The first targeted CML treatment—Novartis’ Gleevec (imatinib mesylate), marketed as Glivec overseas—was priced at $30,000 for a year’s treatment when approved in 2001. That cost has more than doubled since. It now costs $76,000 a year.
Novartis has long defended the cost of its drug: “We agree with those who say the price we have set for Gleevec is high. But given all the factors, we believe it is a fair price,” then-CEO Daniel Vasella wrote in his 2003 book about the drug, Magic Cancer Bullet.
In a response to the article also published in Blood, Hervé Hoppenot, president of Novartis Oncology, cited his company’s patient-access programs, which have provided free Gleevec or Tasigna to an average 5,000 uninsured or underinsured U.S. patients annually for the past five years.
“Globally, nearly one-third of the Glivec produced annually is provided at no cost, to date reaching more than 50,000 patients in over 80 low-income countries,” Hoppenot said. That letter, and an earlier company response touting the life-saving value of CML drugs, sidestepped explanations of why Gleevec’s price may have risen or why the price of Tasigna is also high.
The six-figure trend is consistent among other cancer types, the CML experts reported. Of the 12 drugs approved by FDA last year for cancer indications, 11 were priced above $100,000 per year.

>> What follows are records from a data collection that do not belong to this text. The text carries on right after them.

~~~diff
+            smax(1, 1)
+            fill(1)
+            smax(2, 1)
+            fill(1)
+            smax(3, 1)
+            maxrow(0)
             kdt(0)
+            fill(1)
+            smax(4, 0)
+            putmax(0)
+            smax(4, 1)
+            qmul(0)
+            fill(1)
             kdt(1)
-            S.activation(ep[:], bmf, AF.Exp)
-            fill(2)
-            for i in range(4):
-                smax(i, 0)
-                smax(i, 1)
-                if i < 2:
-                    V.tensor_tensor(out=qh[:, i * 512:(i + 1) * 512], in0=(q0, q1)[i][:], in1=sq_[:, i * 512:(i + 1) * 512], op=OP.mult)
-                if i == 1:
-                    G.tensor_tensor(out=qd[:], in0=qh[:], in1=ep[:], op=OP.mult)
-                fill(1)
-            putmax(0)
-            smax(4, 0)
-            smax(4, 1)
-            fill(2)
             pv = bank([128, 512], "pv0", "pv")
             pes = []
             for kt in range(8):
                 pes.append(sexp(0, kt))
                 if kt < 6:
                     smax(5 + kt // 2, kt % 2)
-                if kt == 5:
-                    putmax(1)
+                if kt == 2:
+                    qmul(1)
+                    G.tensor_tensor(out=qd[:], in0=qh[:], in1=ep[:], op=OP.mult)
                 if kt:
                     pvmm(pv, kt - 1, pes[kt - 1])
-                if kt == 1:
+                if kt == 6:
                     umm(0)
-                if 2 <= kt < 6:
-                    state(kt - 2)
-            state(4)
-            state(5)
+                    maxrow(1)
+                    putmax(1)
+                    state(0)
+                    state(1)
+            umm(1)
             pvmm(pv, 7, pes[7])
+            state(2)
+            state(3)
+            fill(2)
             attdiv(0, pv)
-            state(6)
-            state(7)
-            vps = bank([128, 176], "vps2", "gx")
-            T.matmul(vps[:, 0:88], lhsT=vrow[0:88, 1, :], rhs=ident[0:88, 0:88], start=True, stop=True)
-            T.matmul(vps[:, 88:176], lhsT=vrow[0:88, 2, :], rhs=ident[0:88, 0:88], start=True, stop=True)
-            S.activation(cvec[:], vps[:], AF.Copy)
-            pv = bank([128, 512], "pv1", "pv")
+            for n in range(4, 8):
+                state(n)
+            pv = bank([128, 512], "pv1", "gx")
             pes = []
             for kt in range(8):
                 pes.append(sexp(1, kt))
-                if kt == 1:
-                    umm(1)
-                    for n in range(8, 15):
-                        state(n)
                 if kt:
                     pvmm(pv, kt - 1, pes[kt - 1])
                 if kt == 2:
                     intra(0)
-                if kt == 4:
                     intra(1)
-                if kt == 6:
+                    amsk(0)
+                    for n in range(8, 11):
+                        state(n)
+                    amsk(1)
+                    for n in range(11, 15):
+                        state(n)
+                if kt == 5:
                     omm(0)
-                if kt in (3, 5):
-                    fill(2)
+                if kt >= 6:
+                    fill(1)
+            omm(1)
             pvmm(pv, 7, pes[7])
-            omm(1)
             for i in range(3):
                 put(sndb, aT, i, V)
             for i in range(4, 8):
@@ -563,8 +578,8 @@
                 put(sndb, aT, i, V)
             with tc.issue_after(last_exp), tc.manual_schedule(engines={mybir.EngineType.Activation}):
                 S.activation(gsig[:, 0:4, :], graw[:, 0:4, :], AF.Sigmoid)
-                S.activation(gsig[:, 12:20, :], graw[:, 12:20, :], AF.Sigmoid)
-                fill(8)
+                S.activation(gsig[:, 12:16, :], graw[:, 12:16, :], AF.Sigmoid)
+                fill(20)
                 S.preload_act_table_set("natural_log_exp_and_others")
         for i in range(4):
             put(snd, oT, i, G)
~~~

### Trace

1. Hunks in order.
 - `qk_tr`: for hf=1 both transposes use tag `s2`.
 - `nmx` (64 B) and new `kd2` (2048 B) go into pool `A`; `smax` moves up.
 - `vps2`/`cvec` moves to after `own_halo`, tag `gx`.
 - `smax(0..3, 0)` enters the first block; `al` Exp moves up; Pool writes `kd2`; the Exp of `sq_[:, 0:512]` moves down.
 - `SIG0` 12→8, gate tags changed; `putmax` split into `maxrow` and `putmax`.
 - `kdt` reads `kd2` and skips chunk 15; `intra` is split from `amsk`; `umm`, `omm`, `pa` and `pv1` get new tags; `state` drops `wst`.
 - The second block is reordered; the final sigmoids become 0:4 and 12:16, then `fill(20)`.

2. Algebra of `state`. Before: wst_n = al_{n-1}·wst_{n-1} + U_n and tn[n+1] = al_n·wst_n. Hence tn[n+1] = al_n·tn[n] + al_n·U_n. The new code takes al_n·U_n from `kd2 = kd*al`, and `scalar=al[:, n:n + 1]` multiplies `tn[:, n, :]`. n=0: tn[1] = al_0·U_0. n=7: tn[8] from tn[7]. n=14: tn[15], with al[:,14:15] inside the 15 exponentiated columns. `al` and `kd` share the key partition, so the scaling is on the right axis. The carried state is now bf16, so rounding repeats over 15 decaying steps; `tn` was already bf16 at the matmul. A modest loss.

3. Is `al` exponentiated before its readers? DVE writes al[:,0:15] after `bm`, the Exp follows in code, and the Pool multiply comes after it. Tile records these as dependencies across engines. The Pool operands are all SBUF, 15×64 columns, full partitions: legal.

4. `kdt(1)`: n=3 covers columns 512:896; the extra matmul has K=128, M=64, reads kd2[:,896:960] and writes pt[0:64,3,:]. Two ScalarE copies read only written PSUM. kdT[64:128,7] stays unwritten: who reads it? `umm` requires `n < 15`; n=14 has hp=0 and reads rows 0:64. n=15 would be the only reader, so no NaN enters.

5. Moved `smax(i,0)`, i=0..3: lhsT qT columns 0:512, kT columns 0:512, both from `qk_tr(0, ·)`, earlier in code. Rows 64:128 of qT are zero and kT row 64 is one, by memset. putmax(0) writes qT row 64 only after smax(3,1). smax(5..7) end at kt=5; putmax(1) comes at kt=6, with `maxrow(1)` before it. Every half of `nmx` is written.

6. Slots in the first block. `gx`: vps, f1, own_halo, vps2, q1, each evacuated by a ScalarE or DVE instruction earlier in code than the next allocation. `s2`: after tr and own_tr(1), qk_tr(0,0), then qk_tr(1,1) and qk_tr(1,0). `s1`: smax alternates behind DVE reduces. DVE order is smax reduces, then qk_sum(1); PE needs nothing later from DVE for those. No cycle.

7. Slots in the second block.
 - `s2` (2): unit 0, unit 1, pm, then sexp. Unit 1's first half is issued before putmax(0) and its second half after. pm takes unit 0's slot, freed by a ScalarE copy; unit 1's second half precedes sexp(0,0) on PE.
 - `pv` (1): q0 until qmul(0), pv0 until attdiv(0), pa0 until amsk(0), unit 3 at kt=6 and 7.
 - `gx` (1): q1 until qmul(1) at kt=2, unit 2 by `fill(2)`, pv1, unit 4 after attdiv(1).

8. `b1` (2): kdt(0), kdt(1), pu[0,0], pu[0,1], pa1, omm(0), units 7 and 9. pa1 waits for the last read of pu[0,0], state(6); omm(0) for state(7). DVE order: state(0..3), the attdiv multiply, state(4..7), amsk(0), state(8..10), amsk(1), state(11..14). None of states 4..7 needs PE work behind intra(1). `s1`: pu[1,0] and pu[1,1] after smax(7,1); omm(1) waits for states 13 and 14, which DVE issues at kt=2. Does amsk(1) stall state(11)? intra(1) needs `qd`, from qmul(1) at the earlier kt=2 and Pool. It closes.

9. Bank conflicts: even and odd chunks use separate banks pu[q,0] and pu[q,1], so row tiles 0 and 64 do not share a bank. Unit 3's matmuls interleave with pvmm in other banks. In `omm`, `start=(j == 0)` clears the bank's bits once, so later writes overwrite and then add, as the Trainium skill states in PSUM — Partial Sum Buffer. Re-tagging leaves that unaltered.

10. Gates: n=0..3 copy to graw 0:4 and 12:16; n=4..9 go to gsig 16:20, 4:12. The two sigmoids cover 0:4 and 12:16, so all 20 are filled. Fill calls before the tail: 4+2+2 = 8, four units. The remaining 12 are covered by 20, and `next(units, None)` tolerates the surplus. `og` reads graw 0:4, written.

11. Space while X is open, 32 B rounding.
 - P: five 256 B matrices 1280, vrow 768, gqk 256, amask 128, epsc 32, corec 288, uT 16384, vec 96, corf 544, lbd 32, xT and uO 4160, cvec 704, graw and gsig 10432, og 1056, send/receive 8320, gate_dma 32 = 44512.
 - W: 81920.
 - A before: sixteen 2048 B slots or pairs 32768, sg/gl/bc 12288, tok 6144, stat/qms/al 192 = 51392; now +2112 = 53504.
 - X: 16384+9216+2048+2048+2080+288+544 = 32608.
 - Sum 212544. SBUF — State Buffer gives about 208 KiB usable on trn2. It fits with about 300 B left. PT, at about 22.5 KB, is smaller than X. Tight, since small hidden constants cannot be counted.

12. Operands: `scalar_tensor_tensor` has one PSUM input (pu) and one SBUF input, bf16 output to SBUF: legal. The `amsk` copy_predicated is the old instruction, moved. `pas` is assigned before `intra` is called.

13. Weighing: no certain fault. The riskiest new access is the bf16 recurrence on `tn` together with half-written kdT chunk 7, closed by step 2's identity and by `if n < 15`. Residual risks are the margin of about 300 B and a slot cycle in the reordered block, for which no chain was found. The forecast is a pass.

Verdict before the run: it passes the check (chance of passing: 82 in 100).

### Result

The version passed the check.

Monthly cancer drug prices, which today average more than $10,000, have almost doubled from the decade-ago average of $5,000.
Dendreon raised eyebrows in 2010 when it launched prostate cancer drug Provenge with a $93,000 price tag that investors blamed for the company missing initial sales forecasts.
Dendreon defends its pricing by citing its drug as a first-in-class, personalized autologous immunotherapy, its shorter duration of use than other cancer drugs, and its success in extending median overall survival beyond two years.
“We regularly review our pricing strategies in conjunction with a number of factors, including internal costs, provider and patient access, marketplace conditions, and relevant price indices. We believe that Provenge is fairly and appropriately priced based upon the therapeutic benefit it delivers to patients for the treatment of asymptomatic or minimally symptomatic metastatic castrate resistant (hormone refractory) prostate cancer,” Lindsay M. Rocco, Dendreon evp, corporate communications, told GEN.
High drug prices are like the weather: Everyone complains, but nobody suggests anything that can be done about it.
In their article, the CML experts offered no solutions, saying only that they “propose to begin the dialogue by organizing regular meetings, involving all parties concerned, to address the reasons behind high cancer drug prices and offer solutions to reduce them.”
A national discussion on cancer drug pricing impacting all payers is unlikely in the U.S., Cohen of Tufts CSSD says, since the healthcare system must accommodate regional differences and many vocal stakeholders. He cautioned against reining in drug costs without addressing both clinical- and cost-effectiveness. “Capping prices may be good in the short-term for payers and patients, but could be detrimental in the long-term as it would likely harm innovation,” Cohen said.
Maybe so, but as Sloan-Kettering showed, big pharma will lower prices under some conditions. The challenge is to create those conditions, advancing the CML experts’ admirable goal of making medicine affordable to all, by substituting the invisible hand of a functioning market for the heavy hands of government and industry.
That means lowering prices through competition across drug types—including biosimilars, where government has effectively favored branded pharma by letting biosimilar guidance drag on for more than a year. That also means physicians and providers emulating the Sloan-Kettering example and refusing to prescribe treatments of questionable benefit. Some industry ideas, such as easing formulary management rules, should also be among solutions.